WHO Daily COVID-19 Press Conference, Online Misinformation A Problem
World Health Organization (WHO) held its daily COVID-19 (Coronavirus Infectious Disease 2019 [year this strand surfaced]) press conference. Dr. Tedros Adhanom Ghebreyesus (WHO Director-General), Dr. Janet Diaz (Head of Clinical Care Health Emergencies, WHO), Dr. Jaouad Mahjour (Assistant Director-General Emergency Preparedness, WHO Health Emergencies Program), and Dr. Oliver Morgan Direct (Health Emergency Information and Risk Assessment) accepted in-person and digital questions from accredited journalists. Part of Dr. Tedoro’s opening address is below.
In his opening address, Dr. Tedros said 74,765 cases of COVID-19 and 2,121 deaths are known to WHO as of this morning. Approximately 1,760 cases are known outside of China in 26 countries, with a total of 7 international deaths. Recently Iran has reported 7 cases and 2 deaths after announcing the first cases within its borders.
As of 6 AM Geneva time this morning, China has reported 74,675 cases of COVID-19 to WHO, including 2121 deaths. The data from China continue to show a decline in new confirmed cases. Once again, we’re encouraged by this trend, but this is no time for complacency. Outside China, there are now 1076 cases in 26 countries, with a total of seven deaths.
In the past 24 hours, the Islamic Republic of Iran has reported five cases, two of which have died. This is the first report from Iran.
Of all cases outside China, more than half are among passengers on the Diamond Princess cruise ship. The first passengers have now disembarked, providing they have a negative test, no symptoms and no contact with a confirmed case in the past 14 days. Japan has also advised passengers to stay at home for a further 14 days and monitor their temperature, and also has set up a hotline for passengers to call if they have concerns. Japan is in regular contact with other countries through a mechanism set up under the International Health Regulations, so those countries can follow up with their nationals who were passengers on the ship.
In addition to monitoring the evolution of the outbreak, WHO’s main role is to work with countries and partners to coordinate the global response.
We’re doing that in several ways, both internally and externally.
As you know, a WHO-led international team of experts is now on the ground in China, working with their Chinese counterparts to find answers to some of the things we don’t know, including the transmissibility of the virus and the impact of the measures that China has taken.

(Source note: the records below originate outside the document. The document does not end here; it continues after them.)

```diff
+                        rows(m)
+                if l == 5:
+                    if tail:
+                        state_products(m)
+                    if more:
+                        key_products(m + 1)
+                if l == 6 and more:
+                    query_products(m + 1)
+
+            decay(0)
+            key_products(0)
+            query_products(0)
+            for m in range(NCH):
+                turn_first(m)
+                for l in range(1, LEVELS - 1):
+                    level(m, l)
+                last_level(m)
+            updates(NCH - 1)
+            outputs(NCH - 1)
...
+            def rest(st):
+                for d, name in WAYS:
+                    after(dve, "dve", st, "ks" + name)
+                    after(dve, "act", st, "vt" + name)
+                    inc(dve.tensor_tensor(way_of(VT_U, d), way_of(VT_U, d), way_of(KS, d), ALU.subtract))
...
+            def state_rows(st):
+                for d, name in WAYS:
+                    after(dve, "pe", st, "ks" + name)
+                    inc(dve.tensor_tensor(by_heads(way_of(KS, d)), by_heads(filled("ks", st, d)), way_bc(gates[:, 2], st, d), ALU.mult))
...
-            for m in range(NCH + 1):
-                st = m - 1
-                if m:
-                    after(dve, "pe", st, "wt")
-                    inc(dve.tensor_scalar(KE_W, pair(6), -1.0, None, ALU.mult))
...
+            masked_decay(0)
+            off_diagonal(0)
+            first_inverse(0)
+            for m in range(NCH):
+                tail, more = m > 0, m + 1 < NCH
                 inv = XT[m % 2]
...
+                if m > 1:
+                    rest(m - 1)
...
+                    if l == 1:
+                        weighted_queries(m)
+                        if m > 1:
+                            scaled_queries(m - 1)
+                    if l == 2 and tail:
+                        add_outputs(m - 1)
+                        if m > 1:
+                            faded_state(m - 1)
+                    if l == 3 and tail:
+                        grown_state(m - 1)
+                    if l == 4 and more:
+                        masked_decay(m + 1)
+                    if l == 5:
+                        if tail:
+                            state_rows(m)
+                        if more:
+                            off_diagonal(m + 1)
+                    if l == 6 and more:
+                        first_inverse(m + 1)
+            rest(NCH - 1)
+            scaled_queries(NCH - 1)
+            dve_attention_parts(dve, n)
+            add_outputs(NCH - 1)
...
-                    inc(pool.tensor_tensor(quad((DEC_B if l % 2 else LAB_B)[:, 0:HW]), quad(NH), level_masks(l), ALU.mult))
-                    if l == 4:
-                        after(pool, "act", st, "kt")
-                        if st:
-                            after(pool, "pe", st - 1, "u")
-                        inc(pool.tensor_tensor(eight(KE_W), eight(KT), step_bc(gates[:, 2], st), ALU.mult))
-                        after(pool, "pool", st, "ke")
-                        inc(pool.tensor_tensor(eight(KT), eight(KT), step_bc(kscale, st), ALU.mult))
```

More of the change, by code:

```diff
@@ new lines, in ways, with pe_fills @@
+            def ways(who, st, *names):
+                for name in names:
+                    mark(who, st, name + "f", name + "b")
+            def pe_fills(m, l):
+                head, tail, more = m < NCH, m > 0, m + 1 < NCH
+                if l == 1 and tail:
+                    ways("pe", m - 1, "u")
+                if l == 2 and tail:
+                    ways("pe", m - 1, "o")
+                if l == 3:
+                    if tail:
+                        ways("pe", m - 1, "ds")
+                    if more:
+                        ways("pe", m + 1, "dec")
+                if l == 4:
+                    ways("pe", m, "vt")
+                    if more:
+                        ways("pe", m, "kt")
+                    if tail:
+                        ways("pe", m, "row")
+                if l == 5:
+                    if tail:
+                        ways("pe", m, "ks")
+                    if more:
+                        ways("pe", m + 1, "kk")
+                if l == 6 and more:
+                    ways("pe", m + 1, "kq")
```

“[This is a] Time for solidarity,” he said when addressing the global community effort to prevent a widespread epidemic before saying WHO is working with the Africa Centres for Disease Control and Prevention (Africa CDC) in a preemptive effort to help countries with weaker health systems prepare for the virus.

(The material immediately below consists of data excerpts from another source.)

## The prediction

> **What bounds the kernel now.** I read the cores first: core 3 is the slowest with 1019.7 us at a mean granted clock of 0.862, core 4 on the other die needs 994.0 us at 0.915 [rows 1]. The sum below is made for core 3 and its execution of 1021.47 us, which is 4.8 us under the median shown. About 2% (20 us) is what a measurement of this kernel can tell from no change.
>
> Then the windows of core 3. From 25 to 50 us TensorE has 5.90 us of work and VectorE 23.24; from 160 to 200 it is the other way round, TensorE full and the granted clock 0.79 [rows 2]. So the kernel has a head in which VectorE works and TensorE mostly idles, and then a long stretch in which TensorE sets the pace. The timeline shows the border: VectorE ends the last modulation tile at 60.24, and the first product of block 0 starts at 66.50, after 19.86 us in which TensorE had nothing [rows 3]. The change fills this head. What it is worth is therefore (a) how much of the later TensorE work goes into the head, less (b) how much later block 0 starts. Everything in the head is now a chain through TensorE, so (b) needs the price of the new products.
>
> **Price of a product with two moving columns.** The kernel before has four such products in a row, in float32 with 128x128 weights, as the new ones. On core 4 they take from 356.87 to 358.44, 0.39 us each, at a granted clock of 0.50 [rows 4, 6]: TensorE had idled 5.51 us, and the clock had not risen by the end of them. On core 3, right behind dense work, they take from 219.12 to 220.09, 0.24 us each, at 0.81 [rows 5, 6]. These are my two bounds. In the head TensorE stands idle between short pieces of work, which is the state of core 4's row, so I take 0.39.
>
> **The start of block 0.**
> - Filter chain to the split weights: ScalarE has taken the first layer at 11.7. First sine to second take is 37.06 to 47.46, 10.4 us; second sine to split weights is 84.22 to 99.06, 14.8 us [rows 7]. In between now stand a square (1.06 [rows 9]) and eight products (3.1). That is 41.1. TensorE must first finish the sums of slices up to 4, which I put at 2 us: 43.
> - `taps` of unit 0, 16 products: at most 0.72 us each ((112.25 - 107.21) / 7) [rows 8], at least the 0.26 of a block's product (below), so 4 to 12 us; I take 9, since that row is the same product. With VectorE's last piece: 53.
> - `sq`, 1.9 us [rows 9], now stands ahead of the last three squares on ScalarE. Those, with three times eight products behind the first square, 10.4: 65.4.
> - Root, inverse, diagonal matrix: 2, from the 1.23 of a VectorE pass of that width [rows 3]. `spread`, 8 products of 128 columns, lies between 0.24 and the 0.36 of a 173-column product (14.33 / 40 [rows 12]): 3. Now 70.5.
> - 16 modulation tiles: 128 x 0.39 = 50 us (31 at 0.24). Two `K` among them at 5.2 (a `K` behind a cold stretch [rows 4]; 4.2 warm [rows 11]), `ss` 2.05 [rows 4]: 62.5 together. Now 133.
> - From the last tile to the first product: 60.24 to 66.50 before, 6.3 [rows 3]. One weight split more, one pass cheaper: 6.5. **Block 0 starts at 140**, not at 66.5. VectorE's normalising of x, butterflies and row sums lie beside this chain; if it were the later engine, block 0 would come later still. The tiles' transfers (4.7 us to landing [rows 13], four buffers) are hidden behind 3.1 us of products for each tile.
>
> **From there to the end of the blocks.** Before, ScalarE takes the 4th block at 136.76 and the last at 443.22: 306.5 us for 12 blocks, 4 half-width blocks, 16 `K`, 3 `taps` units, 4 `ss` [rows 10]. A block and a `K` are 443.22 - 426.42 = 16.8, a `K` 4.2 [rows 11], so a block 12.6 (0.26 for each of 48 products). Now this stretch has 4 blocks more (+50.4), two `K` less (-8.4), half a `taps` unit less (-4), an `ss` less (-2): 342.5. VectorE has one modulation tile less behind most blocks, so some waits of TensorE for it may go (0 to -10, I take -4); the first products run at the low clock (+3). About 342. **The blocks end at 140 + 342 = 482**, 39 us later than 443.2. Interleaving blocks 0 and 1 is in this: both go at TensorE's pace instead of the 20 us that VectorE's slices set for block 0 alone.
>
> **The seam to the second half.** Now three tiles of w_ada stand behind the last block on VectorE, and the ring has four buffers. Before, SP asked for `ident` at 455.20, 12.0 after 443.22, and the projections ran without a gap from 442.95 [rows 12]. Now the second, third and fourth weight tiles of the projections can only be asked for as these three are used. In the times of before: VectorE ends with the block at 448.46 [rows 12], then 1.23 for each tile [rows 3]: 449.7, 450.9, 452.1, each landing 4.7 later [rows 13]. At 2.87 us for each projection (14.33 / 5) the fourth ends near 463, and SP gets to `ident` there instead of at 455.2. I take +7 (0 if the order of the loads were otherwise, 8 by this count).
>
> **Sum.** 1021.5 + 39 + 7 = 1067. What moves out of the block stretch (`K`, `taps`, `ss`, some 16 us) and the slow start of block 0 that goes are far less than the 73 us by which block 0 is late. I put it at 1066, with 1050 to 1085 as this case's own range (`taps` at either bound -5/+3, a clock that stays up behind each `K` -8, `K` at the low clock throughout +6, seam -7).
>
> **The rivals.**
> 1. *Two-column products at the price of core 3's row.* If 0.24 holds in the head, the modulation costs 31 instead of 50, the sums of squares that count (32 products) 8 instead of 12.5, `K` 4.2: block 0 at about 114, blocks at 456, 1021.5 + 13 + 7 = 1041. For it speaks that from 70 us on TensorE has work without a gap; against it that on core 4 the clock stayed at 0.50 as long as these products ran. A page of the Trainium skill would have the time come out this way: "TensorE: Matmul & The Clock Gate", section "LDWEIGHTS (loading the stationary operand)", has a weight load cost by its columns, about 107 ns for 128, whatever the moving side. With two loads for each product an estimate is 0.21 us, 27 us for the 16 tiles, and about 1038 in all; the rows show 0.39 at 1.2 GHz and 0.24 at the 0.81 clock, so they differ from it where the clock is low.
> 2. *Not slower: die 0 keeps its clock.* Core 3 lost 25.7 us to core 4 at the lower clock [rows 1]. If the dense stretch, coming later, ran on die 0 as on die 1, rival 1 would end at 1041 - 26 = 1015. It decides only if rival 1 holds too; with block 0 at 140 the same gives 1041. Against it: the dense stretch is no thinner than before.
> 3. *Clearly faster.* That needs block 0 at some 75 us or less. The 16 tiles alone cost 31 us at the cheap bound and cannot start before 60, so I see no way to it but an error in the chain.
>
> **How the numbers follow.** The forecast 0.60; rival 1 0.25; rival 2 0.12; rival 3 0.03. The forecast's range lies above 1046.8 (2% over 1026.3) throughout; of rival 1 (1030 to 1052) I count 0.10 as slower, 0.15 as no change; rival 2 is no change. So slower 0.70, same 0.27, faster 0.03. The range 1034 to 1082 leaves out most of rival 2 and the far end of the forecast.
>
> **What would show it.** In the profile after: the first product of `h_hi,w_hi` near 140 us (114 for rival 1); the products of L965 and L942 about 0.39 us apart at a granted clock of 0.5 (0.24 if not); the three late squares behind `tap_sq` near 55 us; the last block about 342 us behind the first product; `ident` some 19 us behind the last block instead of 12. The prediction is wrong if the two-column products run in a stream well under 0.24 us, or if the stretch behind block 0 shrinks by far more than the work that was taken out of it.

“We have a window of opportunity,” Dr. Tedros said during the final moments of his address, a statement he utters during nearly press conference to push the importance of the present time to prevent the outbreak from becoming an international epidemic.
Throughout the press conference, the WHO panel addressed questions concerning the Diamond Princess cruise ship. Dr. Mahjour spoke several times regarding the measures taken on the Diamond Princess to prevent the disease from spreading throughout the passengers onboard. Earlier today, its parent company, Princess Cruises released a memo regarding the end of the ship’s quarantine.
Approximately six hundred guests onboard Diamond Princess were the first to be cleared by the Japanese Ministry of Health and released to disembark the ship yesterday.
These guests — all being cleared after a COVID-19 test by the Japanese Ministry of Health — were met in the Yokohama cruise terminal by Jan Swartz, President of Princess Cruises.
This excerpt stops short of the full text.